Entonces pensé que, con su muerte, Anne se manifestaba —una vez más— distinta de nosotros. Si mi padre y yo nos hubiéramos suicidado —suponiendo que hubiéramos tenido valor para ello—, nos habríamos disparado un tiro en la cabeza, dejando una nota aclaratoria con el fin de que los responsables no volviesen a pegar ojo en la vida. Pero Anne nos había hecho el suntuoso regalo de dejarnos una enorme posibilidad de creer en el accidente: un lugar peligroso, la inestabilidad del coche… Un regalo que, por debilidad, no tardaríamos en aceptar. Y además, si hablo ahora de suicidio, no deja de ser fantasioso por mi parte. ¿Puede suicidarse alguien por seres como mi padre o como yo, seres que no necesitan a nadie, ni vivo ni muerto? Mi padre y yo, por lo demás, siempre hablamos de ello como de un accidente.

Al día siguiente, regresamos a casa a eso de las tres de la tarde. Elsa y Cyril nos esperaban sentados en la escalera.
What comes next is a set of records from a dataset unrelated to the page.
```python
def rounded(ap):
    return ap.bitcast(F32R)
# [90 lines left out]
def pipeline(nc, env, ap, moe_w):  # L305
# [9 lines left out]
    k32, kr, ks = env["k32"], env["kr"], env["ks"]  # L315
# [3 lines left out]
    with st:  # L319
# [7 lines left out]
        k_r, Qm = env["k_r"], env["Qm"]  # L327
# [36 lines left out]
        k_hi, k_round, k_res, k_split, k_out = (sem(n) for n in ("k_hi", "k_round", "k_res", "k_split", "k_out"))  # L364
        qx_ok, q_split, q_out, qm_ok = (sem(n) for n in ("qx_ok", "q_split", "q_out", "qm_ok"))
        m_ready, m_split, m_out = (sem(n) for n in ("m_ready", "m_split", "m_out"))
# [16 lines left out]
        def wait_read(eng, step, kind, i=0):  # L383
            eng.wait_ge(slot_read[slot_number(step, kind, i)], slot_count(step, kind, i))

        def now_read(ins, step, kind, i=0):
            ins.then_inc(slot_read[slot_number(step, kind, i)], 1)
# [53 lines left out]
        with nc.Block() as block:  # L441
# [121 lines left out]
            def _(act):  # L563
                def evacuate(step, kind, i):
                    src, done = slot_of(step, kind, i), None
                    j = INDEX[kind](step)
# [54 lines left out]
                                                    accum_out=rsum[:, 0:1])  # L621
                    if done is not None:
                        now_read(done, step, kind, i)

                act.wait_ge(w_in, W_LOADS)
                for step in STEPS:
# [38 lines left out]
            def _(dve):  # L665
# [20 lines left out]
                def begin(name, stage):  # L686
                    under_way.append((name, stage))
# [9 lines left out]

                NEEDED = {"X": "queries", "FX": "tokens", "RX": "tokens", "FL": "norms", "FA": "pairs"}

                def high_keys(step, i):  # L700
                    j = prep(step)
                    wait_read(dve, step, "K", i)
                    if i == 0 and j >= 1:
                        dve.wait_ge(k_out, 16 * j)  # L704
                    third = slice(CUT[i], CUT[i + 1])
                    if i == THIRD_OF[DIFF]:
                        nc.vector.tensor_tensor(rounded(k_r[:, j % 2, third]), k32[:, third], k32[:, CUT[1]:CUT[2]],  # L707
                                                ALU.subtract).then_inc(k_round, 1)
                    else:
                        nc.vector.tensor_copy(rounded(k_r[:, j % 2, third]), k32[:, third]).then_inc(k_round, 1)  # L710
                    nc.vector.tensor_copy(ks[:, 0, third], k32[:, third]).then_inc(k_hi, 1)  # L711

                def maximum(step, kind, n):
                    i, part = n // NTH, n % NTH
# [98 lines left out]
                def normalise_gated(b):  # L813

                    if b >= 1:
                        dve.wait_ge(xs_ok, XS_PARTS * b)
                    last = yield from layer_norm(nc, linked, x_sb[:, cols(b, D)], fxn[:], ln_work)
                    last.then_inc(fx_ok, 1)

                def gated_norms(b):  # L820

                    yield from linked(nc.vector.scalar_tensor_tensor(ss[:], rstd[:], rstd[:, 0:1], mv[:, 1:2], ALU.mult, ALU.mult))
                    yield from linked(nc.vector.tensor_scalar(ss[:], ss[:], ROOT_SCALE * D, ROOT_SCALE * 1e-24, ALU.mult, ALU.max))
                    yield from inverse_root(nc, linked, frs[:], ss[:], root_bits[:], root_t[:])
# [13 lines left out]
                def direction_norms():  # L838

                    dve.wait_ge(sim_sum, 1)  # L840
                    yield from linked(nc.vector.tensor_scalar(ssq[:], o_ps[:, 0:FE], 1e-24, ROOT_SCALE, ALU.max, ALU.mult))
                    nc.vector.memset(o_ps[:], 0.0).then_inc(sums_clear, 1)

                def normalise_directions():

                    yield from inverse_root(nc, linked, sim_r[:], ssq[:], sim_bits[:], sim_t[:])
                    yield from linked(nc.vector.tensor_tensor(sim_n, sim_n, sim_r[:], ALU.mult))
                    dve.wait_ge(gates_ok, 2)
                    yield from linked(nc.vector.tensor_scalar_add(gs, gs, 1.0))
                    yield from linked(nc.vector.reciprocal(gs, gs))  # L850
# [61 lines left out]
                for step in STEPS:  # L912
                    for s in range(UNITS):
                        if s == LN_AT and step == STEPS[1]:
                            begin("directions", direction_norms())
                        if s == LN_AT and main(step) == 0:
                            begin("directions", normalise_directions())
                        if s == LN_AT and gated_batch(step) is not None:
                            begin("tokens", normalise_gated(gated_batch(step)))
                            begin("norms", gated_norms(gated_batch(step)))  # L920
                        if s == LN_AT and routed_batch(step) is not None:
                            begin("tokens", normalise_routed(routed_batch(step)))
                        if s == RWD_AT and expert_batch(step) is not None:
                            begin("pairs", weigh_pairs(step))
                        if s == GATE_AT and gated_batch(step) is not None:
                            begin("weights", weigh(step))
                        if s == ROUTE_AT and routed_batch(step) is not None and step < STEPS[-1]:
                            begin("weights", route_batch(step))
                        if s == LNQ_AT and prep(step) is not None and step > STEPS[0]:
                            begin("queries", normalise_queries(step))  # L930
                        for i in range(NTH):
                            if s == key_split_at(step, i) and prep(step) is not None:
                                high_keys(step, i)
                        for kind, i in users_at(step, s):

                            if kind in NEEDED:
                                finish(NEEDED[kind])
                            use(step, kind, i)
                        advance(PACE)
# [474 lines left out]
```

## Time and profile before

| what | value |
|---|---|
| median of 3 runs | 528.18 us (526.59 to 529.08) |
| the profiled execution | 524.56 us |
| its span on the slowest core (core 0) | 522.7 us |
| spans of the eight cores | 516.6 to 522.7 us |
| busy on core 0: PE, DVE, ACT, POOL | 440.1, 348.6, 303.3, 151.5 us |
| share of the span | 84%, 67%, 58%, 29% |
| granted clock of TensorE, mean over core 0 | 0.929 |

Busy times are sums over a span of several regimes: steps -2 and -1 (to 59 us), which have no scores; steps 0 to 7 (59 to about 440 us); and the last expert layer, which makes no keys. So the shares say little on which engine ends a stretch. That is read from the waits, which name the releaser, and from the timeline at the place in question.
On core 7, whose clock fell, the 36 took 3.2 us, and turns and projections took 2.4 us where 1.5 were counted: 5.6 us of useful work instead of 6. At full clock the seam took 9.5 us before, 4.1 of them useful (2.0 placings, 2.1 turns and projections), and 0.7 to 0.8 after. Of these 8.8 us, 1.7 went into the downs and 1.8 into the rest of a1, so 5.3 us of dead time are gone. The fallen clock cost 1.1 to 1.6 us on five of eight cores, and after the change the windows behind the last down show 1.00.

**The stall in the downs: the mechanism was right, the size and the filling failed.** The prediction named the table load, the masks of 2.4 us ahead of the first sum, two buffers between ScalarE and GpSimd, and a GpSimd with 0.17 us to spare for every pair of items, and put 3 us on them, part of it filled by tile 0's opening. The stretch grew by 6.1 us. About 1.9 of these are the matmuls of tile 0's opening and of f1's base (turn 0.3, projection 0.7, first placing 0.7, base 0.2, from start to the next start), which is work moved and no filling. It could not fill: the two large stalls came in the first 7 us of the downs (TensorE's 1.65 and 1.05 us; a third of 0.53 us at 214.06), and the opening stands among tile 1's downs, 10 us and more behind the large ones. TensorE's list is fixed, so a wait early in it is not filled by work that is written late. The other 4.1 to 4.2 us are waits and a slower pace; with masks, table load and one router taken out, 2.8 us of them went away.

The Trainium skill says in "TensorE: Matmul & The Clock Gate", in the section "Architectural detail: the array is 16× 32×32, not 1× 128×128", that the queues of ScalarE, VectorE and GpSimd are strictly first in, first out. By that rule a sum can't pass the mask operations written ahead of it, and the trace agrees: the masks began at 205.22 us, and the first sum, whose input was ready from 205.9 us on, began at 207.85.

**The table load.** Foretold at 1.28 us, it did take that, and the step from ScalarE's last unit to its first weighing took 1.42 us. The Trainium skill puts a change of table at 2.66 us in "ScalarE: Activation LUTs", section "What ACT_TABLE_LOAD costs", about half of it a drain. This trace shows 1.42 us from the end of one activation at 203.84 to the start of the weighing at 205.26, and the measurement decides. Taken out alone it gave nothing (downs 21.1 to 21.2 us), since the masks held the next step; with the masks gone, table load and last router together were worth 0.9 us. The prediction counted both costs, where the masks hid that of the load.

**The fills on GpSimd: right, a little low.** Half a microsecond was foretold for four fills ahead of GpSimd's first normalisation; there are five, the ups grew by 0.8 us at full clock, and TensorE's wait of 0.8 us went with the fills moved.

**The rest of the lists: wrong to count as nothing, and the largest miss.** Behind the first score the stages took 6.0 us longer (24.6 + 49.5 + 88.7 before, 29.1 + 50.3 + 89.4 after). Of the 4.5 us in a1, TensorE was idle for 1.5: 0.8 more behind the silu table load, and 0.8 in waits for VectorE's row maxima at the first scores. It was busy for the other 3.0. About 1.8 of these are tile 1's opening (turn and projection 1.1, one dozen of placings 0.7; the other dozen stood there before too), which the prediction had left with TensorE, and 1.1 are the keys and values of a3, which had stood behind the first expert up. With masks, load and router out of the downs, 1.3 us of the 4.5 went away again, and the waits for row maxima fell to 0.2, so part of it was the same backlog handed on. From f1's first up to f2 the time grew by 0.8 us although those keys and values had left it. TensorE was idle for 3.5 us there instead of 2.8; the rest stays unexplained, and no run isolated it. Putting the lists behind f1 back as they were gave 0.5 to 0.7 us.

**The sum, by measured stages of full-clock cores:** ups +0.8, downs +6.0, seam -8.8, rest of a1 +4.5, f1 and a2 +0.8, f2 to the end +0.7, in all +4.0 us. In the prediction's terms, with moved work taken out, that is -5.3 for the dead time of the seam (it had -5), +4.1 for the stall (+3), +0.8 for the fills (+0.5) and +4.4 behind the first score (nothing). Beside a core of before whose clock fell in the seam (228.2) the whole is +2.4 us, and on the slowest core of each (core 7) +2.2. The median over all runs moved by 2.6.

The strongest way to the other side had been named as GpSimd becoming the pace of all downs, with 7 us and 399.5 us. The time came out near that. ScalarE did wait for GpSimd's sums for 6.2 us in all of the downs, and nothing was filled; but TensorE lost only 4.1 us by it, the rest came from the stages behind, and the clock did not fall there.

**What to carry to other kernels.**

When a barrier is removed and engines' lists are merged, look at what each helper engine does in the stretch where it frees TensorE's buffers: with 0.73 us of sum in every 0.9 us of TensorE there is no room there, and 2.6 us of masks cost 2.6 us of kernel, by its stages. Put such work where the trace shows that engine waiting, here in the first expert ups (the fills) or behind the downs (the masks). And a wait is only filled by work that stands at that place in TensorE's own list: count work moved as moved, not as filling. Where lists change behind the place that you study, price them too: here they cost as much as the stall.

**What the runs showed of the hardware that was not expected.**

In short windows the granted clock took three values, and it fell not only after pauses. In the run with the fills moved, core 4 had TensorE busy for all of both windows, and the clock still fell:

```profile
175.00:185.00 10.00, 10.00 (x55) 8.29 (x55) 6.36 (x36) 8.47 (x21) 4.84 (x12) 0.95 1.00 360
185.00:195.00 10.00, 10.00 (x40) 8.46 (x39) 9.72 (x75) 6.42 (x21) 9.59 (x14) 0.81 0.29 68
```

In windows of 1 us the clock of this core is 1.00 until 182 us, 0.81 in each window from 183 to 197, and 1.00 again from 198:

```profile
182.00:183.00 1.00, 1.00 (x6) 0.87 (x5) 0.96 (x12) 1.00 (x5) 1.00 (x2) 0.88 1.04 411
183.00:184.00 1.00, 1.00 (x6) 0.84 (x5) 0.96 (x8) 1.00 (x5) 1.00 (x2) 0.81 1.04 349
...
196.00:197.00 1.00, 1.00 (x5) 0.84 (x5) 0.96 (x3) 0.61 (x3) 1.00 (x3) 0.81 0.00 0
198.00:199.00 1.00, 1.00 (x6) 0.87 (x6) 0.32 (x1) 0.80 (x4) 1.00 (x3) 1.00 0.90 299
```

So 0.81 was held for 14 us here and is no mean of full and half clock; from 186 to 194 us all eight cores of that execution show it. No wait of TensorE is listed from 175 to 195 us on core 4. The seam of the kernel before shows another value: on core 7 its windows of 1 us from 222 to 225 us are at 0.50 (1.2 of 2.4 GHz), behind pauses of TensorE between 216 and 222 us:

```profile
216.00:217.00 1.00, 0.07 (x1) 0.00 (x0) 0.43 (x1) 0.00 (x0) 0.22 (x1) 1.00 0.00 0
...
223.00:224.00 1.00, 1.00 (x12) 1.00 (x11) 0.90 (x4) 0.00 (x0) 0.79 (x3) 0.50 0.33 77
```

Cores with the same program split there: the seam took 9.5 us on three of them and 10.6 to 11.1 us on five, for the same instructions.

Se nos aparecieron como dos seres evanescentes y olvidados: ni uno ni otro habían conocido a Anne ni la habían querido. Estaban allí, con sus pequeños enredos amorosos y el doble atractivo de su belleza, su apuro. Cyril dio un paso hacia mí y posó la mano en mi brazo. Lo miré: nunca lo había querido. Lo había encontrado bueno y atractivo. Me había gustado el placer que me proporcionaba. Pero no lo necesitaba. Me marcharía. Diría adiós a aquella casa, a aquel chico, a aquel verano. Mi padre estaba conmigo, me tomó del brazo y entramos en la casa.

En la casa estaban la chaqueta de Anne, sus flores, su perfume. Mi padre cerró los postigos, cogió una botella de la nevera y dos copas. Era el único remedio a nuestro alcance. Nuestras cartas de disculpa danzaban por la mesa. Las empujé con la mano y volaron sobre el parqué. Mi padre, que venía hacia mí con la copa llena, vaciló y evitó pisarlas. Todo aquello me parecía simbólico y de mal gusto. Cogí la copa y la apuré de un trago. La habitación estaba sumida en la penumbra, veía la sombra de mi padre ante la ventana. Las olas batían en la playa.